How can you trust any external truths when you can’t even grasp who you are anymore?
I have been there. For nearly five years now, to be exact.
I remember the end of 2019, standing on the precipice of a new decade, thinking, "Well, 2019 sucked, but 2020 will be a fresh start." We all know what happened in 2020.
Since then, nothing has felt solid. Nothing has seemed entirely true or entirely false. The world as I knew it fell apart.
I went down a deep rabbit hole in 2020, diving into every conspiracy known to man, leaving me paralyzed by fear. Then came a breakup, followed by an ugly business separation that still hasn't resolved. I was robbed in the dead of night, losing all my camera gear—$20,000 worth. A stalker entered my life. I lost my home, my friends. I disappointed people I loved because I was frozen in panic. I moved across the world. I dealt with endless paperwork, legal battles, and an overlanding vehicle build that drained my time, money, and spirit. And for reasons I can’t even explain, I chose to ground myself in a part of Australia that feels utterly misaligned with my soul.

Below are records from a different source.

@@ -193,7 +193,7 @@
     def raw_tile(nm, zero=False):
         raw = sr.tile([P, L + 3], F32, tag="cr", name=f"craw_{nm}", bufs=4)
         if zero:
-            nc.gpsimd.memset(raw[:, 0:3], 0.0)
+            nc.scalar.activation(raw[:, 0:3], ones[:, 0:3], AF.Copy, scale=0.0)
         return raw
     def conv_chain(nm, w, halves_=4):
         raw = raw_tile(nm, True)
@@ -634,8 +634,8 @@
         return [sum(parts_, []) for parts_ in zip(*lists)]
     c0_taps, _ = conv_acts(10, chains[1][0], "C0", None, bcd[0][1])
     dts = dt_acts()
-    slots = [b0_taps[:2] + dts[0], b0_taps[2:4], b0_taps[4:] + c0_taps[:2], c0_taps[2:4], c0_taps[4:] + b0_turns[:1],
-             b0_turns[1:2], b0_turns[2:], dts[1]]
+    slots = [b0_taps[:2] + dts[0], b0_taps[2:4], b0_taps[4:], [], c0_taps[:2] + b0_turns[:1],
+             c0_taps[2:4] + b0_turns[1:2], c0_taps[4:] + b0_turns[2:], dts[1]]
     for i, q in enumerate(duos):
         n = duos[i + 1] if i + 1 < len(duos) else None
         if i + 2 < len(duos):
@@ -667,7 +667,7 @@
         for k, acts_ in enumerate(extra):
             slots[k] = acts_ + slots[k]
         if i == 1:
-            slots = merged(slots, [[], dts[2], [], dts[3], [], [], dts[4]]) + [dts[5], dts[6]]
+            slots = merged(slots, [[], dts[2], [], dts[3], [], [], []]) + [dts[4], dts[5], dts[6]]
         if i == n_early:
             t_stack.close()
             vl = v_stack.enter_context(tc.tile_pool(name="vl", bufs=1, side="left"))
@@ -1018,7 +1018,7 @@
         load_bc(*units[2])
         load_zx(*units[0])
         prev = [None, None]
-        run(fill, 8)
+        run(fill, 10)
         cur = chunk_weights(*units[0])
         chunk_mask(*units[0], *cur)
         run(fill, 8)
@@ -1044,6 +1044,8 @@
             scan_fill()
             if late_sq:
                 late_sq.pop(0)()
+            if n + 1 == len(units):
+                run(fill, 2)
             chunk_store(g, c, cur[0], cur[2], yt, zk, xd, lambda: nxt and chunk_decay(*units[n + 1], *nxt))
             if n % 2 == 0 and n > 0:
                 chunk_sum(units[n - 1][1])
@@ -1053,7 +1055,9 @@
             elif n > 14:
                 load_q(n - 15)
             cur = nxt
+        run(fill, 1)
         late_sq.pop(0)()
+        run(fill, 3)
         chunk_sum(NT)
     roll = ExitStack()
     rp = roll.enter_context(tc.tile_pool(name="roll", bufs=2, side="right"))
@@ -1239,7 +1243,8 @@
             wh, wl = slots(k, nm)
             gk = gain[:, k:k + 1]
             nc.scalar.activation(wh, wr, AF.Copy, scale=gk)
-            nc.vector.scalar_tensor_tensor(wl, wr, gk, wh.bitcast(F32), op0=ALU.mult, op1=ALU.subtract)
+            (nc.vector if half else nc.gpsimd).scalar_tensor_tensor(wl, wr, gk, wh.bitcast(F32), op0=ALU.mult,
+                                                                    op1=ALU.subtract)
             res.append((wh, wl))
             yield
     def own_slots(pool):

Add a deep loss of self, purpose, and vision to that list, and... well... life royally f*ed me**.
And somehow, against all odds, I’m starting to feel deeply thankful for it all.
The first stage of any great healing is denial. Then comes blame. Oh, how I blamed. I couldn’t believe all of this could happen to me. I mean, my life had always flowed relatively smoothly (aside from the stormy parts of my childhood). But I knew about radical responsibility. I knew the teachings of ancient wisdom—that we create our reality, whether consciously or not. Life is the dance between fate and free will. Sure, unjust things happen, but it’s how we choose to respond that defines our path.
I knew I could’ve handled things better. But the truth is, I was afraid to stop blaming. Radical responsibility feels heavy, especially when it means acknowledging the ways we contributed to our suffering. Sometimes, reconciliation comes with costs—thousands, or even millions, when pride and pain are involved.
But time, introspection, and space allowed me to see things differently. I began to understand the real-world consequences of my actions while also embracing my part in the healing journey.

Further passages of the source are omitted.